(What you will do) Identify every line in the records below that contains the word "message", and reproduce each one.

(Supplied records)
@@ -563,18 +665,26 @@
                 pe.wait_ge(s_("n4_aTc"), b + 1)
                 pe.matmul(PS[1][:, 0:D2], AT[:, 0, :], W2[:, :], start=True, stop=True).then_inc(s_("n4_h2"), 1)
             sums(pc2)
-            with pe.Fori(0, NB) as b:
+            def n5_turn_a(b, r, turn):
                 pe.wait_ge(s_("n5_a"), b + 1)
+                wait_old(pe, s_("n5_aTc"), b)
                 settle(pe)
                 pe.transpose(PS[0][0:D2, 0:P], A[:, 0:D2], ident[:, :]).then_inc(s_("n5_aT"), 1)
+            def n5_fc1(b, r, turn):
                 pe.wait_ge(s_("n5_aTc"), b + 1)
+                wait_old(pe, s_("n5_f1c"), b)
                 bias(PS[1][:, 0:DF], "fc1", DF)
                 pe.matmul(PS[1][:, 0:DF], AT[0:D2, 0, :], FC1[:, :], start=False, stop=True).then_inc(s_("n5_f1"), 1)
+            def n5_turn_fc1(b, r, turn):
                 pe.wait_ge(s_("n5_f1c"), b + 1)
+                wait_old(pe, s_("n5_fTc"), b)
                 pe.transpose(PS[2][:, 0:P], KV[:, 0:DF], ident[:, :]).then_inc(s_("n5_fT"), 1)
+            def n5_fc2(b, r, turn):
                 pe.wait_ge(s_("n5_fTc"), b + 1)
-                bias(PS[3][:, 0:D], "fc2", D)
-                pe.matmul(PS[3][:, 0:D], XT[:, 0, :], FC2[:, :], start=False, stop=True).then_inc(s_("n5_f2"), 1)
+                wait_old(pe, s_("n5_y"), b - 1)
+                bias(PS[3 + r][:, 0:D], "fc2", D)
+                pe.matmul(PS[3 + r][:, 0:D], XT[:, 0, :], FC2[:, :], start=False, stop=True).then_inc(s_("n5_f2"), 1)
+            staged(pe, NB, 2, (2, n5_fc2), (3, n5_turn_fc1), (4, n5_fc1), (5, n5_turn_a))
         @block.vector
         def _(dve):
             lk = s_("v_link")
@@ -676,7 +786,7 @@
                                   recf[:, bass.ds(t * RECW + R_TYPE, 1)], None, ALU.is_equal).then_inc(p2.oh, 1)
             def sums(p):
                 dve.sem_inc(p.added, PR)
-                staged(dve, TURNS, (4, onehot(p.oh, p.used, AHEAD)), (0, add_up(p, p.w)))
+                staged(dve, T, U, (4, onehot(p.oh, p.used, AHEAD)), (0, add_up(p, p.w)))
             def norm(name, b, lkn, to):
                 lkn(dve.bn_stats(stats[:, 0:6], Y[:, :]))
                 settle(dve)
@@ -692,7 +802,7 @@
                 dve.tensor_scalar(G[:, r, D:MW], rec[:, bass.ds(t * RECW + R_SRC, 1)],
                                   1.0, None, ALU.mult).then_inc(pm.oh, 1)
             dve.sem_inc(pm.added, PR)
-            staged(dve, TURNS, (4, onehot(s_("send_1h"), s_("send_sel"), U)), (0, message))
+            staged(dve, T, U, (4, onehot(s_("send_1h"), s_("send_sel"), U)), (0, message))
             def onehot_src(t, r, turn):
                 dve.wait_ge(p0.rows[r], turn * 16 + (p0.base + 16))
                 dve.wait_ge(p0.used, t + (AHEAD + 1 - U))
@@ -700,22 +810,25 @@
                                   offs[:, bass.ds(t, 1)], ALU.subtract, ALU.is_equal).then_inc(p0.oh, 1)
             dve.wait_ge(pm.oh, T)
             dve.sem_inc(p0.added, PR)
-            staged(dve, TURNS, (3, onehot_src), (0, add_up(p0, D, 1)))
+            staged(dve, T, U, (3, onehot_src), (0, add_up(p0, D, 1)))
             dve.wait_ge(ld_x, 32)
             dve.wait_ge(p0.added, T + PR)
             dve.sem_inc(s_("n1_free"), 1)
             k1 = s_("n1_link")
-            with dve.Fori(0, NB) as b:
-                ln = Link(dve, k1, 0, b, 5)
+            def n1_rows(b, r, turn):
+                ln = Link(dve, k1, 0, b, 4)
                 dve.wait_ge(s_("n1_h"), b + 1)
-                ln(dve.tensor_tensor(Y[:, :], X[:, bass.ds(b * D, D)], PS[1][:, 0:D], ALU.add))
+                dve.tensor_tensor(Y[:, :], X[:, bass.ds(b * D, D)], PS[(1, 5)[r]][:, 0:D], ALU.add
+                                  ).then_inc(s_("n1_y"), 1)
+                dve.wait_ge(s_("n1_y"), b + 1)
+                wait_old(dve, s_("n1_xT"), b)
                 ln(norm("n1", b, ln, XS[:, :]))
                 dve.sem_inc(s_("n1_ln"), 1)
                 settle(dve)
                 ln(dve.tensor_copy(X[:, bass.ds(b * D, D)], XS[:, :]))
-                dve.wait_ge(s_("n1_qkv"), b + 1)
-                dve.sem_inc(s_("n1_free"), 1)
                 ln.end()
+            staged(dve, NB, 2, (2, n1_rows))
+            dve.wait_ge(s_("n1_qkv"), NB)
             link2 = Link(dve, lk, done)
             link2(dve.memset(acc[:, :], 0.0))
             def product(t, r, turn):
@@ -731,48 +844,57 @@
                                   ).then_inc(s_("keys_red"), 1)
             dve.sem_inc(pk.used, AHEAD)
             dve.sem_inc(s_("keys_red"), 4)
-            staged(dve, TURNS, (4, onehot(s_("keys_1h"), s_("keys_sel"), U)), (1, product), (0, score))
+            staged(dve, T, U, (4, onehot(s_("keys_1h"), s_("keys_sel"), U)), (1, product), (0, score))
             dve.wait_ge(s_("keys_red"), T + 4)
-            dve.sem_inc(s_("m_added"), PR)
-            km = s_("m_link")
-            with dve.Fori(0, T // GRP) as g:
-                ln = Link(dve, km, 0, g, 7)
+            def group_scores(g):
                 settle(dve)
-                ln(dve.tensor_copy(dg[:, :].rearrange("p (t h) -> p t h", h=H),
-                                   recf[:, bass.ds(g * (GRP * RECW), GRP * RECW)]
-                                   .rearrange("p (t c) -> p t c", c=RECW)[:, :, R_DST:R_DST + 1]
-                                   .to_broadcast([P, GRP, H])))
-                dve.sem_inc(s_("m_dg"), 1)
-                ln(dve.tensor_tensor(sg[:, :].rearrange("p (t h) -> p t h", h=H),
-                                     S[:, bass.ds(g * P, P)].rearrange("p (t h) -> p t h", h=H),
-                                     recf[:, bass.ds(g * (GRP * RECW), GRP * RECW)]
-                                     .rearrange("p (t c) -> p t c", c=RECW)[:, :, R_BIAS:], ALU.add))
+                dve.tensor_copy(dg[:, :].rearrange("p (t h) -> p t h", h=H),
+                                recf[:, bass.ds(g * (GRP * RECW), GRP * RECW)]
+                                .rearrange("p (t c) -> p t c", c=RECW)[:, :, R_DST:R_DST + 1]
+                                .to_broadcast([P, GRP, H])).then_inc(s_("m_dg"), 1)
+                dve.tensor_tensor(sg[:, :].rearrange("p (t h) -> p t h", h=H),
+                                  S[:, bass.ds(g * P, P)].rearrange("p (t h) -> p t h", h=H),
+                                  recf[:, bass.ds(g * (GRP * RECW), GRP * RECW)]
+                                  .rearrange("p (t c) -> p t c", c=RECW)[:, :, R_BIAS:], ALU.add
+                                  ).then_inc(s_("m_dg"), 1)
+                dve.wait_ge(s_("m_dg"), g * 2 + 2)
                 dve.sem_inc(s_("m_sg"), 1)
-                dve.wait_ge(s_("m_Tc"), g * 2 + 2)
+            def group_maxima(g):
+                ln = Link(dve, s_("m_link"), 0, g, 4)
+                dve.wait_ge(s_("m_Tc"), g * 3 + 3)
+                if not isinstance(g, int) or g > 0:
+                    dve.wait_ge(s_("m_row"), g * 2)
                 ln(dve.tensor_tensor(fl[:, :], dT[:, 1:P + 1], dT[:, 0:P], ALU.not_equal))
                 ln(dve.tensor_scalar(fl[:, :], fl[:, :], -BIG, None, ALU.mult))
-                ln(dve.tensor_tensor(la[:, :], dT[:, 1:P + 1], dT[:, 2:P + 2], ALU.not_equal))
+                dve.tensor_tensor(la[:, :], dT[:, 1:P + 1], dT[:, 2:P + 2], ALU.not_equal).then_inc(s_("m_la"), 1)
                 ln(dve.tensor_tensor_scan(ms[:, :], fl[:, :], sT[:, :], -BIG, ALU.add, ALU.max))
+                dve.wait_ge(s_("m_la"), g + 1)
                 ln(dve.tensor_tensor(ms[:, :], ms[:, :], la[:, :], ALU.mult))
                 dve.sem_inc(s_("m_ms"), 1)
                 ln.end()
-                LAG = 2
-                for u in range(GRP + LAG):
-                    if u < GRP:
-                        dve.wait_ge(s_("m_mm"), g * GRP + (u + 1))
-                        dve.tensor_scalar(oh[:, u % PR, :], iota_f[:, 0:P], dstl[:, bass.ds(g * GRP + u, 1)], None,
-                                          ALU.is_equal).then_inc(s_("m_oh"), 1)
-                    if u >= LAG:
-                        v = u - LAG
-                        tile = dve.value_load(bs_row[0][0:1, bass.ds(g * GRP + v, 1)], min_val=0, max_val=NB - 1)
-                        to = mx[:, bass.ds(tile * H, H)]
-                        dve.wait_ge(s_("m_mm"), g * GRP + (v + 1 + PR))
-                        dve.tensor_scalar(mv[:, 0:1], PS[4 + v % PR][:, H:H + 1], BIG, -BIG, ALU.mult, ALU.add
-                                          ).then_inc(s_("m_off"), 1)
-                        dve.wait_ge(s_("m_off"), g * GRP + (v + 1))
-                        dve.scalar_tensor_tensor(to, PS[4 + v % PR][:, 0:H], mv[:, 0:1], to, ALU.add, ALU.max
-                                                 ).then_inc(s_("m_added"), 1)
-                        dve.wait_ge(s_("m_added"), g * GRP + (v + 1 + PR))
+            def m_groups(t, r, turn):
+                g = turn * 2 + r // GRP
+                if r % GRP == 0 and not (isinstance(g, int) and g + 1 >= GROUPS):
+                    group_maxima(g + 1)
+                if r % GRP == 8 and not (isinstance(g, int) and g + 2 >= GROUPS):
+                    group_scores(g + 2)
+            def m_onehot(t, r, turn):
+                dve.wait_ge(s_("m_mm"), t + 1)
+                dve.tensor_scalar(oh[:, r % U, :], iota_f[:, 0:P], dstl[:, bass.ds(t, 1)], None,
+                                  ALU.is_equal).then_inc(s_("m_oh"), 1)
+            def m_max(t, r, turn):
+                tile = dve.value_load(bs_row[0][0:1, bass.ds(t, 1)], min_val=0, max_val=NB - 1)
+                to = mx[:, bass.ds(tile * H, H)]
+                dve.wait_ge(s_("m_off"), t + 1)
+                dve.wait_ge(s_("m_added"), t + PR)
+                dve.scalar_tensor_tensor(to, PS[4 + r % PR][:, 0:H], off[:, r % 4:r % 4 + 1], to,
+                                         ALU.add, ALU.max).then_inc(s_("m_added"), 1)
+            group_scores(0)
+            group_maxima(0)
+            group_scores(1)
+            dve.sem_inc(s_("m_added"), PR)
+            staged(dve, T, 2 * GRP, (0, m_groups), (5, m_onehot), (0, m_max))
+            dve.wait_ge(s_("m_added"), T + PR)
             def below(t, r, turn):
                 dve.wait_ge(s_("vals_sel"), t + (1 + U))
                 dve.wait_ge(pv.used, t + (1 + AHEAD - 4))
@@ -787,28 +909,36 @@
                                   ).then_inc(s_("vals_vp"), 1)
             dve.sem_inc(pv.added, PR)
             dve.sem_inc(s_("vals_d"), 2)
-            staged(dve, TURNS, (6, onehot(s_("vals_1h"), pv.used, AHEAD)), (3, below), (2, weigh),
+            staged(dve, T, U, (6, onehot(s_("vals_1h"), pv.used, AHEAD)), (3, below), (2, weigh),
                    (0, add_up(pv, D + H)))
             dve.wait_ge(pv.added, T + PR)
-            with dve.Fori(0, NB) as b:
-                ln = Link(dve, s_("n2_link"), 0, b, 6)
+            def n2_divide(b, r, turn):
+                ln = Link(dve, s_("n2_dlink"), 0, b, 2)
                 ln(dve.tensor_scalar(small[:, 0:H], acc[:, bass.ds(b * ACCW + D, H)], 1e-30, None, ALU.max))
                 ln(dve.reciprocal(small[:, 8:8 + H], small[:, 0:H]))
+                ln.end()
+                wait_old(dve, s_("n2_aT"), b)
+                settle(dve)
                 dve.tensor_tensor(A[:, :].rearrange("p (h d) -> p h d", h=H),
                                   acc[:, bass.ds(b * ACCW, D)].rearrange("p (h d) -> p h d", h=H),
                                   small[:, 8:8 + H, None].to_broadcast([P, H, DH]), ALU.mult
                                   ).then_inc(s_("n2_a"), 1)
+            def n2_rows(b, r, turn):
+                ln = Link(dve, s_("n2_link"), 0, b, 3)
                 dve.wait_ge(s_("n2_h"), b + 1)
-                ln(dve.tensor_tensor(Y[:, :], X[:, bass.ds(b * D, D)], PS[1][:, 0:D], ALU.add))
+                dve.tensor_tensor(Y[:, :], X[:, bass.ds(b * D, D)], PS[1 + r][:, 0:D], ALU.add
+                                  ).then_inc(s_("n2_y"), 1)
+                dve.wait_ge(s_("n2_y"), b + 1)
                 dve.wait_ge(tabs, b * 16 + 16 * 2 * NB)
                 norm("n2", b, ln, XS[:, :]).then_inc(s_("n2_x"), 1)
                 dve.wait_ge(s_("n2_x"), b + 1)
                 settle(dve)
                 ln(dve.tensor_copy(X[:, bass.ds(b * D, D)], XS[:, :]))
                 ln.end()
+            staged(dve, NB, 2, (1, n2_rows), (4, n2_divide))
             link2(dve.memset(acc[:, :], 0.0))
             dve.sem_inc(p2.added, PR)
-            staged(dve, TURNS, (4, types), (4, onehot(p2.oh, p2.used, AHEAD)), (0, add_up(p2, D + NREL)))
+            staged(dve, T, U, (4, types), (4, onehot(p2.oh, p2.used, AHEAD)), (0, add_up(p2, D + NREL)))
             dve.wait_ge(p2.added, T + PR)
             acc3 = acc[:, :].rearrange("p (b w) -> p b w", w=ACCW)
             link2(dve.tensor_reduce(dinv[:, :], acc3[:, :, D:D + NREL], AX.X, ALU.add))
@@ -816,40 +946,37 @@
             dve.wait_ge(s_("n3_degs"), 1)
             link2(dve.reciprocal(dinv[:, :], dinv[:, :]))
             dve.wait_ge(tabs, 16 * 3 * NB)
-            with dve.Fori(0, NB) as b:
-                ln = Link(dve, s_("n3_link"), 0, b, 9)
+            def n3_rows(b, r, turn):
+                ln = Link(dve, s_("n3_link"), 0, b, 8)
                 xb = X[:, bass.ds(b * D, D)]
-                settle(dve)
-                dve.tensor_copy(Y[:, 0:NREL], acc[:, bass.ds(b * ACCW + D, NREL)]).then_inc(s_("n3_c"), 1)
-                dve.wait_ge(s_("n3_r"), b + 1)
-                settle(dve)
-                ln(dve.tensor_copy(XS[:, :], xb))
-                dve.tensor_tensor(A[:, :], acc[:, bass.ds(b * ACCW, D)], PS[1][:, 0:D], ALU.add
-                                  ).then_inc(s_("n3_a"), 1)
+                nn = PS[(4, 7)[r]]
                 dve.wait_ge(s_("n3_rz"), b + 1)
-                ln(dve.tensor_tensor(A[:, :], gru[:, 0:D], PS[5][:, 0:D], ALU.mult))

(Result below)
-            staged(dve, TURNS, (4, onehot(s_("send_1h"), s_("send_sel"), U)), (0, message))
+            staged(dve, T, U, (4, onehot(s_("send_1h"), s_("send_sel"), U)), (0, message))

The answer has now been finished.